--- Your objective ---
For the entries below, the result should be an exact transcription of the lines from the one with "## Trying a fix" up to and including the one with "-321,6 +321,6 @@", and only those.

Saved entries
+ + + + + + +
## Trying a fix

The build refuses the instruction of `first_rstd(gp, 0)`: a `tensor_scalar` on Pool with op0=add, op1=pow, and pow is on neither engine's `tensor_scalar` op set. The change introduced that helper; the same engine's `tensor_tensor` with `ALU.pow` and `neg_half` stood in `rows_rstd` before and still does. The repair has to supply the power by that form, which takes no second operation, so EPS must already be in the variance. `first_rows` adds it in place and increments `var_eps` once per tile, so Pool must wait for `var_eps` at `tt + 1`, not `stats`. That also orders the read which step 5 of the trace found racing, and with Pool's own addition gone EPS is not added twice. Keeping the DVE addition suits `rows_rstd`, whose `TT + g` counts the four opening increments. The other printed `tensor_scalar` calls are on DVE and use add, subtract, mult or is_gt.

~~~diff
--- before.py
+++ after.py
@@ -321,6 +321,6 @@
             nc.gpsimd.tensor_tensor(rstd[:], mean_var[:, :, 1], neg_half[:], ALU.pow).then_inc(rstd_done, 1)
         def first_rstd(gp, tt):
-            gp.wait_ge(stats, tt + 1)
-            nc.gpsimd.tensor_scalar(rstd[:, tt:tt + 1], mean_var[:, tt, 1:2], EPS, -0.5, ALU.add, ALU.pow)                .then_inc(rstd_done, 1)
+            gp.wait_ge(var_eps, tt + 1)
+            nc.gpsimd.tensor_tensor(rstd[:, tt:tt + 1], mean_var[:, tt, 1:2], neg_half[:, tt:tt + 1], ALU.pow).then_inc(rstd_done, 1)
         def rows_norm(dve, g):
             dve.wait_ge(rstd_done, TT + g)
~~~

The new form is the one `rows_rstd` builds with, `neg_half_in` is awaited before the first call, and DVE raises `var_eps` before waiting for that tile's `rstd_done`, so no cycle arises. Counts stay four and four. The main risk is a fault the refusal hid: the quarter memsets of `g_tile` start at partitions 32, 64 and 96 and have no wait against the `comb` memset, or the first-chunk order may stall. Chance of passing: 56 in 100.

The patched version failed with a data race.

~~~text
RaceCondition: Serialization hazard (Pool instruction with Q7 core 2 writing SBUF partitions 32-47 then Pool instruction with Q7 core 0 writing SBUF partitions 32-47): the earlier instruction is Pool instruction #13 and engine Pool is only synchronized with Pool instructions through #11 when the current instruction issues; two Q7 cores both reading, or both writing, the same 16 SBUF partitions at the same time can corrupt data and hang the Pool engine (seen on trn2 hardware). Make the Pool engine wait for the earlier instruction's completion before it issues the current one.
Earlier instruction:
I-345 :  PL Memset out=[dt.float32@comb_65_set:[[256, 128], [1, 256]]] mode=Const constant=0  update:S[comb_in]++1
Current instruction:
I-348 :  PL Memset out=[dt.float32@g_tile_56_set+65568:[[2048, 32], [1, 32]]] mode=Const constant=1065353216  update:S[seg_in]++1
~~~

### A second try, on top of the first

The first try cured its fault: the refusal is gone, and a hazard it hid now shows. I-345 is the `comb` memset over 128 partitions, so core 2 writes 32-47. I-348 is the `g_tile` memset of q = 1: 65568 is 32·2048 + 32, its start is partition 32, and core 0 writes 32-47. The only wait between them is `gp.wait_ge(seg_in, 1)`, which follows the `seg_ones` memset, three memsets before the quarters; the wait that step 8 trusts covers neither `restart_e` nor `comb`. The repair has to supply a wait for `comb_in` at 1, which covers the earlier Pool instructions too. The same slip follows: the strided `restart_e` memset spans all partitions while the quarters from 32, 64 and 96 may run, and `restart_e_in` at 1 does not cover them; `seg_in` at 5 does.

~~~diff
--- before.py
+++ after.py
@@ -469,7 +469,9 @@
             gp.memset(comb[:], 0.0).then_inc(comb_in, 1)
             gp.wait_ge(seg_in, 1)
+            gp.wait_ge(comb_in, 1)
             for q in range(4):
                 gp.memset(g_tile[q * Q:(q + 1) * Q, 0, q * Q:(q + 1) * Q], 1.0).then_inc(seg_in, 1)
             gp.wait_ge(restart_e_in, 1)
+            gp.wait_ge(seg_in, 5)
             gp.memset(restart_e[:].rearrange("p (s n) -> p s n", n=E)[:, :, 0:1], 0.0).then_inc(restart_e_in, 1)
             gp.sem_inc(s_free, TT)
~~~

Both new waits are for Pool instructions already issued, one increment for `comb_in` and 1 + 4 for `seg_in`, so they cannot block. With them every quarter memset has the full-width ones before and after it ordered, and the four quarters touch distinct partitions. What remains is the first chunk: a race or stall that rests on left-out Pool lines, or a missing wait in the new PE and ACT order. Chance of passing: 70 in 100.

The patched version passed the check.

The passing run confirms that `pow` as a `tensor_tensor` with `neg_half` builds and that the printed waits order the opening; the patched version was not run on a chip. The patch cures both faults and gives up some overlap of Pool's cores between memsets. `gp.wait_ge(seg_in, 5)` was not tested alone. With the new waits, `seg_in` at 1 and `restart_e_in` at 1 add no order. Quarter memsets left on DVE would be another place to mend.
+ + + + + + +
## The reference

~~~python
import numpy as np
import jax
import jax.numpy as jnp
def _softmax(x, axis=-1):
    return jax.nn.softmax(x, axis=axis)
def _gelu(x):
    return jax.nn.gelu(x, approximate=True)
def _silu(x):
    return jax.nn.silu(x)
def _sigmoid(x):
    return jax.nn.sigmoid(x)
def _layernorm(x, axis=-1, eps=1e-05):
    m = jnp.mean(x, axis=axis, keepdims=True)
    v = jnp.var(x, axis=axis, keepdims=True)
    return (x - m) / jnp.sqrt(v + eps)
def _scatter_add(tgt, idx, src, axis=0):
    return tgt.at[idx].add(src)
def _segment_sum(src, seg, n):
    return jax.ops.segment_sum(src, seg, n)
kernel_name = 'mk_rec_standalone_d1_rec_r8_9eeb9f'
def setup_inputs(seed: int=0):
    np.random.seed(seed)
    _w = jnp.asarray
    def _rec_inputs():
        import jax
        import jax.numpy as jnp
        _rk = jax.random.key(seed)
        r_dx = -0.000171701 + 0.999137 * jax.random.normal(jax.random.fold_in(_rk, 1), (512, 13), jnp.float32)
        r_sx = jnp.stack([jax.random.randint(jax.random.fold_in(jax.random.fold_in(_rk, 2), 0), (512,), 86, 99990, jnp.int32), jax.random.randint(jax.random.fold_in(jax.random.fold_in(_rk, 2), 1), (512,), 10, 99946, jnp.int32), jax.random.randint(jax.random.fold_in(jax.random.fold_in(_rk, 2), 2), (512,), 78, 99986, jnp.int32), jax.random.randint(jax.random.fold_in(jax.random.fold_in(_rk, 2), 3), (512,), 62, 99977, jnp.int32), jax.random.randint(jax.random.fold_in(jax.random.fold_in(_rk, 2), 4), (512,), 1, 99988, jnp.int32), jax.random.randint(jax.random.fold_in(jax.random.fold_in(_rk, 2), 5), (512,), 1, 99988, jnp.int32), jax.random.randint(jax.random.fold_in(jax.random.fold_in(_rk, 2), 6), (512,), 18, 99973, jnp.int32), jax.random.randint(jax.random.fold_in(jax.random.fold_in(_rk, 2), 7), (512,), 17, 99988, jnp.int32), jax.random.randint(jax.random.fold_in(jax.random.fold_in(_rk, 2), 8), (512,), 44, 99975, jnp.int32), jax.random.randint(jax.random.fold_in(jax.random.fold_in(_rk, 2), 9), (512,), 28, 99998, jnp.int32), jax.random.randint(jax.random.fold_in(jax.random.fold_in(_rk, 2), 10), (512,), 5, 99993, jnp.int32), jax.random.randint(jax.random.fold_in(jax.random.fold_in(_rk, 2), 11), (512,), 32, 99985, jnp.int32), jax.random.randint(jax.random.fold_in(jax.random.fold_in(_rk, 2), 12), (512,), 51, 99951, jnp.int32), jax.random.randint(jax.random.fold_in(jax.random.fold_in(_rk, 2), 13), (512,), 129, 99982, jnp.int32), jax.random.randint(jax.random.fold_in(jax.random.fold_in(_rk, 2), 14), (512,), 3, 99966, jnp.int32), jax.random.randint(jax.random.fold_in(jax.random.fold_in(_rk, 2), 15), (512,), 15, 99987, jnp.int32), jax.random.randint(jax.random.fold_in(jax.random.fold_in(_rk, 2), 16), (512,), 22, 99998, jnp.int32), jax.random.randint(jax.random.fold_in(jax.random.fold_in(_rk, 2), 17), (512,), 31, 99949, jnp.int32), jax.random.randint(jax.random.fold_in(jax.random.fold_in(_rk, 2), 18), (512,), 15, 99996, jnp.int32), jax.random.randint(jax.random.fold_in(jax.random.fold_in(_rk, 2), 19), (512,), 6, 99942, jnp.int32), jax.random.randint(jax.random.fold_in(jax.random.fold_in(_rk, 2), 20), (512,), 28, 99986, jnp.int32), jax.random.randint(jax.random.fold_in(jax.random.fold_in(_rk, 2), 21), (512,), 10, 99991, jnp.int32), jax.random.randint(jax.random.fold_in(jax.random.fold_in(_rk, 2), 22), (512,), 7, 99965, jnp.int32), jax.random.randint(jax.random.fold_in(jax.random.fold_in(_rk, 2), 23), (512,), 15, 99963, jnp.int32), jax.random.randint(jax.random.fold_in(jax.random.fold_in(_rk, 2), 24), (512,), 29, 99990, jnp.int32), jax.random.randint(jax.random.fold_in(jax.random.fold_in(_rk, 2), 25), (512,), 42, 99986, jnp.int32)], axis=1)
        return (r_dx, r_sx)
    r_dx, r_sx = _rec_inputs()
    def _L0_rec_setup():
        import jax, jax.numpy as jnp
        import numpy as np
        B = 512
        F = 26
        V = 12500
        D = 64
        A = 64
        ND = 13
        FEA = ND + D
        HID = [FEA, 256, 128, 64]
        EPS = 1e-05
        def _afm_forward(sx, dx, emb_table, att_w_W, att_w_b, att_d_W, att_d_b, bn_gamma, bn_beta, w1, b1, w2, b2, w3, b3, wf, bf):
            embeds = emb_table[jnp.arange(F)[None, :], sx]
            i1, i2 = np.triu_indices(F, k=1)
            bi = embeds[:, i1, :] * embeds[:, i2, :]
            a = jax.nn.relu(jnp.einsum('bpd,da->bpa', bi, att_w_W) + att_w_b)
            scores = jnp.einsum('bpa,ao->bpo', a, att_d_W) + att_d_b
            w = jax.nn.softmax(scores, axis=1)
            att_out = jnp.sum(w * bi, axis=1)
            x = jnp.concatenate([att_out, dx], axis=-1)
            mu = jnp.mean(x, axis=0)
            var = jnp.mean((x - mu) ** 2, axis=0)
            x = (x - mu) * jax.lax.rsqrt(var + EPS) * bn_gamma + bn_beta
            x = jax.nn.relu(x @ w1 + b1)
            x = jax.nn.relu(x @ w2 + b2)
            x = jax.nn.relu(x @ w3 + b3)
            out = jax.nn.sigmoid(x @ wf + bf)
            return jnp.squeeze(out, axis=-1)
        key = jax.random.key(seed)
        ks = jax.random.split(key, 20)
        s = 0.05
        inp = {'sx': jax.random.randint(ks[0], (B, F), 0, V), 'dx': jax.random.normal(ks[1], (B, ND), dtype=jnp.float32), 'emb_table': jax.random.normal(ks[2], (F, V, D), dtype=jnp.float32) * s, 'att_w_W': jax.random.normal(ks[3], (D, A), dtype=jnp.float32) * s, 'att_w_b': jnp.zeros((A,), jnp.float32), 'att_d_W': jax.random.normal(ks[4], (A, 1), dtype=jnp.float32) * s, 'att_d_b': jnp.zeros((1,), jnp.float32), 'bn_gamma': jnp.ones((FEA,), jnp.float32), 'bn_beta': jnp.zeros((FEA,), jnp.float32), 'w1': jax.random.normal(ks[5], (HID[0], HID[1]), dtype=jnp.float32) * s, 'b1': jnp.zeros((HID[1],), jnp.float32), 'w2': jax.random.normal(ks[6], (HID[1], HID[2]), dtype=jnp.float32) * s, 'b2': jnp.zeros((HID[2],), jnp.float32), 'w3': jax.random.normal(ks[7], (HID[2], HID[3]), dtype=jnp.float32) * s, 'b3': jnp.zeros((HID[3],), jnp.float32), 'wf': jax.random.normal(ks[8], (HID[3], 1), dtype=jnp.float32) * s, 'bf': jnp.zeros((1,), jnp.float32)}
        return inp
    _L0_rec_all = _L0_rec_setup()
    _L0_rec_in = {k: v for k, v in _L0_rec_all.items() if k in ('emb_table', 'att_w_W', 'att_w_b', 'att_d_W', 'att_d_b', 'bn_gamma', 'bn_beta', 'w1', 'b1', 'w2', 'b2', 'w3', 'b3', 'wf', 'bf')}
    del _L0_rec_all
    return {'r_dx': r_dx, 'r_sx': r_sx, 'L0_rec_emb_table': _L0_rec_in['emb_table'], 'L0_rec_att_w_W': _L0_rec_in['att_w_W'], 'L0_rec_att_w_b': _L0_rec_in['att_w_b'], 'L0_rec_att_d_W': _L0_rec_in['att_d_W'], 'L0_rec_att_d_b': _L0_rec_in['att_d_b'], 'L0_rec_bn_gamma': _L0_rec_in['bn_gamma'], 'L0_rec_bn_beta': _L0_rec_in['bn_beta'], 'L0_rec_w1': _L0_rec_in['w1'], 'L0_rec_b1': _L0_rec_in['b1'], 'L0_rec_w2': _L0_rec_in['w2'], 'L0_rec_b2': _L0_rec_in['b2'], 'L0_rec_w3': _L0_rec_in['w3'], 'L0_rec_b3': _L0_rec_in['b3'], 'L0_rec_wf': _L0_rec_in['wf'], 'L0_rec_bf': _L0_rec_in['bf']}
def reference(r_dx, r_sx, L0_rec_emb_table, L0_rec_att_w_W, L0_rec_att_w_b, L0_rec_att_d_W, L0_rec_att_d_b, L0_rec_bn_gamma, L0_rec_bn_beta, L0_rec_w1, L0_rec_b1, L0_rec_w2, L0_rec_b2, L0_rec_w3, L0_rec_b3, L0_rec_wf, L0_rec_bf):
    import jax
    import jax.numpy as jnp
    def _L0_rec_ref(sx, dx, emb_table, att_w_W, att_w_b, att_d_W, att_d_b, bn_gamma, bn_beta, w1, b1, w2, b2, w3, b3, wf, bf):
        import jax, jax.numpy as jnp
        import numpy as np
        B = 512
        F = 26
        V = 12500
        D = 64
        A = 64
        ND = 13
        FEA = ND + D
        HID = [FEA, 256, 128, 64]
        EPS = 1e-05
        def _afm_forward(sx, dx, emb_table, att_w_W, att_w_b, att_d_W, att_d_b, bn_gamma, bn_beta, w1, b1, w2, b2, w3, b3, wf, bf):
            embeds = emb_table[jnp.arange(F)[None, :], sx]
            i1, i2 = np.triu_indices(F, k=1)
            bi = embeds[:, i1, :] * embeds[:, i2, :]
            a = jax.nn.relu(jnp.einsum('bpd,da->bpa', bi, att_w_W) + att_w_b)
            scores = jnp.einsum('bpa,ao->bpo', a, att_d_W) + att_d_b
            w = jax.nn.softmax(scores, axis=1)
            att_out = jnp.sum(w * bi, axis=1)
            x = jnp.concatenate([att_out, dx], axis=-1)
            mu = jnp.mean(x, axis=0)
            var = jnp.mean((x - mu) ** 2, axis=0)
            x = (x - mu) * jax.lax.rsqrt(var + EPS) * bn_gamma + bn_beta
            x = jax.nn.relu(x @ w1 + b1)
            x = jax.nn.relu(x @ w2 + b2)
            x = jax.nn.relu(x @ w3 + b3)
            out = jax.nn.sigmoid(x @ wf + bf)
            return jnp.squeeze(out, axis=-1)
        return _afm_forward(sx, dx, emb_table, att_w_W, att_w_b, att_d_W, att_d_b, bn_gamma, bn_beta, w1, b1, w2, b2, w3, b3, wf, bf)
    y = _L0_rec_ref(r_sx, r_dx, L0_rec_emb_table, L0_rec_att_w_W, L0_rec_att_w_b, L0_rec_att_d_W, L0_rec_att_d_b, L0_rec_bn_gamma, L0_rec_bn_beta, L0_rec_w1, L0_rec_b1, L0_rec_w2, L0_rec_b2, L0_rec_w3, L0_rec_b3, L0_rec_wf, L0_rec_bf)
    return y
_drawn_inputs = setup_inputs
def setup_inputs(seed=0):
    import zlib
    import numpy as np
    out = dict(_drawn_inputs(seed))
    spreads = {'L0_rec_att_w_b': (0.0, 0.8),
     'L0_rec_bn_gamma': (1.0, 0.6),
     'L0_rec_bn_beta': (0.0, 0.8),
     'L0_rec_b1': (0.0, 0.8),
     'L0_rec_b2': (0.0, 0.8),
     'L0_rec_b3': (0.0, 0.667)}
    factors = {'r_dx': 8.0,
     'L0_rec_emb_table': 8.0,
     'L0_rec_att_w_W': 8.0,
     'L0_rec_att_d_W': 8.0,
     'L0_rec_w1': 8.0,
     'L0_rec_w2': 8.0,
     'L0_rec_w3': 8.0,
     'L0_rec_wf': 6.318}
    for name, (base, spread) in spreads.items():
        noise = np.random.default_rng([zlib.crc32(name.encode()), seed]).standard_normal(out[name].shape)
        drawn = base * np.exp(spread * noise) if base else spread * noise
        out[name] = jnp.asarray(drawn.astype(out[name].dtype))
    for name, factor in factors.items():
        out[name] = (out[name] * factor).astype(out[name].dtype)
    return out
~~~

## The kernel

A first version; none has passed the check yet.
+ + + + + + +
--- Exercise answer ---
## Trying a fix

The build refuses the instruction of `first_rstd(gp, 0)`: a `tensor_scalar` on Pool with op0=add, op1=pow, and pow is on neither engine's `tensor_scalar` op set. The change introduced that helper; the same engine's `tensor_tensor` with `ALU.pow` and `neg_half` stood in `rows_rstd` before and still does. The repair has to supply the power by that form, which takes no second operation, so EPS must already be in the variance. `first_rows` adds it in place and increments `var_eps` once per tile, so Pool must wait for `var_eps` at `tt + 1`, not `stats`. That also orders the read which step 5 of the trace found racing, and with Pool's own addition gone EPS is not added twice. Keeping the DVE addition suits `rows_rstd`, whose `TT + g` counts the four opening increments. The other printed `tensor_scalar` calls are on DVE and use add, subtract, mult or is_gt.

~~~diff
--- before.py
+++ after.py
@@ -321,6 +321,6 @@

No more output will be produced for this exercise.